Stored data
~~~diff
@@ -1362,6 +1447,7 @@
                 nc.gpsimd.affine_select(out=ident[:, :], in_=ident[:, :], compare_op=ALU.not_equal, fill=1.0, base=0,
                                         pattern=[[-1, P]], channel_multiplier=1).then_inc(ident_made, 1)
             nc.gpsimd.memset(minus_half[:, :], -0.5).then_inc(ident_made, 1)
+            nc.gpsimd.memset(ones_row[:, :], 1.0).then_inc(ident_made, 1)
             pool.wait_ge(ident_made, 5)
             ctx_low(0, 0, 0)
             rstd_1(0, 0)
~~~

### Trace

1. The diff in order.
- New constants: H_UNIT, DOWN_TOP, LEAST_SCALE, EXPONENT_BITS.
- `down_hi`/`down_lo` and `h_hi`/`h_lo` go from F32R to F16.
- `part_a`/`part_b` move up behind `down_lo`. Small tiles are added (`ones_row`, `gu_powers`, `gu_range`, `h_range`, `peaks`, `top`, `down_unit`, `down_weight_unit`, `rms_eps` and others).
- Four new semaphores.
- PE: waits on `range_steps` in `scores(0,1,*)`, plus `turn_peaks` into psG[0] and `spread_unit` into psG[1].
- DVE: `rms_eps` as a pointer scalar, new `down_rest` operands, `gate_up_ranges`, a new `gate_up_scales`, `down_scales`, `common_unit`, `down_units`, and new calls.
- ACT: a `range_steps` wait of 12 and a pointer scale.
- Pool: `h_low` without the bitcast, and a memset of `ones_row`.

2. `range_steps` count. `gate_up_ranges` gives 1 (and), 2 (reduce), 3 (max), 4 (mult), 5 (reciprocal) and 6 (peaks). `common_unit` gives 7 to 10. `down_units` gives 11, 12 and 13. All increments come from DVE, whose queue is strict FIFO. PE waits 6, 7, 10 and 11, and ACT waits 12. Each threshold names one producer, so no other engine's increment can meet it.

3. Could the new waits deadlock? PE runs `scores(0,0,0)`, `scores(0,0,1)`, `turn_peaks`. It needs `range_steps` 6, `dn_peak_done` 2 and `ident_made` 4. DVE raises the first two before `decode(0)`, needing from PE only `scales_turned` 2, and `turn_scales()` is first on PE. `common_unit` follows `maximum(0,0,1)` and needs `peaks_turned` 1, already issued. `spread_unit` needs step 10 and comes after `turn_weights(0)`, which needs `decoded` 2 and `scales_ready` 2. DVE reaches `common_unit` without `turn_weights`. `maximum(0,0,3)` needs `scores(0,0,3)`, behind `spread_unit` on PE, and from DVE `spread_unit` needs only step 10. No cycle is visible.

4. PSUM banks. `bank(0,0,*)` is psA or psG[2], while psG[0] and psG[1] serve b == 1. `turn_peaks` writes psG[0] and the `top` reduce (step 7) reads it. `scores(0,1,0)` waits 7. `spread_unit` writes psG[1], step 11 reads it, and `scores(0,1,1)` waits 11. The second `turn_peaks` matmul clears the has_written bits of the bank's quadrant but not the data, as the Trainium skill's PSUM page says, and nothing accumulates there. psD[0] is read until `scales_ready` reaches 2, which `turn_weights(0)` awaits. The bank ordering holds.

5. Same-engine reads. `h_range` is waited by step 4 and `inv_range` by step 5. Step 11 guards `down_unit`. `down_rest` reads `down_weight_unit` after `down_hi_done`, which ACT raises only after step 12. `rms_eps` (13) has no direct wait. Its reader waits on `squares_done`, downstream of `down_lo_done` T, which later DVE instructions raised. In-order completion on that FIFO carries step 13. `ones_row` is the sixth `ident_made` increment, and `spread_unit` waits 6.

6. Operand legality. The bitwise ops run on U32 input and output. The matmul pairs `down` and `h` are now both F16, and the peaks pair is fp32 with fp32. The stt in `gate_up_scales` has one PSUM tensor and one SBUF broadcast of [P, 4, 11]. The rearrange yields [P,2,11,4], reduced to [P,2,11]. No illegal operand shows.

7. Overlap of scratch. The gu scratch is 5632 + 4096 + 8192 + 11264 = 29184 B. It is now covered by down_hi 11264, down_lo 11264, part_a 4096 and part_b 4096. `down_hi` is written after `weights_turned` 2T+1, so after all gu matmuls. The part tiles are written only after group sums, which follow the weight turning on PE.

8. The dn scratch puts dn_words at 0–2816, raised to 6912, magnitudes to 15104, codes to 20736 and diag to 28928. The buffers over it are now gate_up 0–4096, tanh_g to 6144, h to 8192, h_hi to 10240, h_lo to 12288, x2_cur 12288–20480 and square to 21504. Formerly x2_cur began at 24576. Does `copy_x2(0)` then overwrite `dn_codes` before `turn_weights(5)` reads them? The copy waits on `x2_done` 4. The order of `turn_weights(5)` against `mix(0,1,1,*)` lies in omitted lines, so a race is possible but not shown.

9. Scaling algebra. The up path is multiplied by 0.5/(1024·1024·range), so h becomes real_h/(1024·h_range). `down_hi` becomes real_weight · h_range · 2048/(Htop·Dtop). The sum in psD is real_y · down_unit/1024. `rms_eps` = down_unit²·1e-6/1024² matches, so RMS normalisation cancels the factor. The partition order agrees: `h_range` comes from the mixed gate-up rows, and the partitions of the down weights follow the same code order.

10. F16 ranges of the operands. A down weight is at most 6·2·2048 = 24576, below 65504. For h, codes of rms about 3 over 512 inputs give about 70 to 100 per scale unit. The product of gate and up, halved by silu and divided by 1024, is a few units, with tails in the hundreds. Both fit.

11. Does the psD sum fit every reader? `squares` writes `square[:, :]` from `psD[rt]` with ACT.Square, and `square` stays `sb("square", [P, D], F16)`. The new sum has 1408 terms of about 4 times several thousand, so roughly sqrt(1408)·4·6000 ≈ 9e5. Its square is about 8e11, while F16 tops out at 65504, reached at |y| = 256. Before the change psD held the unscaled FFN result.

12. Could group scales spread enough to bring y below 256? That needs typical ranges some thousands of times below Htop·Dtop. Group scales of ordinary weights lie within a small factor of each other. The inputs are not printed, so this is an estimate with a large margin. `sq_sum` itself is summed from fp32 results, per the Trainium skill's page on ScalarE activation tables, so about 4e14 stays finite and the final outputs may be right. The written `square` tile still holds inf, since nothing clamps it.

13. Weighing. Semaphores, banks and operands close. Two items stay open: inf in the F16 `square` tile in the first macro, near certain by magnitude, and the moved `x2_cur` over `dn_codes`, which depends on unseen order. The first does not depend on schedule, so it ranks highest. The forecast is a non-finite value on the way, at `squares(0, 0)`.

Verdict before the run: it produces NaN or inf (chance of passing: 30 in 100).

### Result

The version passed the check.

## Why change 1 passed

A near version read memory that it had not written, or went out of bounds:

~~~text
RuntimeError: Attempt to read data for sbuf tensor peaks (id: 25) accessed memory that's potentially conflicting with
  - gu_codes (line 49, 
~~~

_Exercise directions_: Restate the line containing "Verdict before the" and every remaining line of the records word for word. Add nothing.

_Solution to the problem_:
Verdict before the run: it produces NaN or inf (chance of passing: 30 in 100).

### Result

The version passed the check.

## Why change 1 passed

A near version read memory that it had not written, or went out of bounds:

~~~text
RuntimeError: Attempt to read data for sbuf tensor peaks (id: 25) accessed memory that's potentially conflicting with
  - gu_codes (line 49, 
~~~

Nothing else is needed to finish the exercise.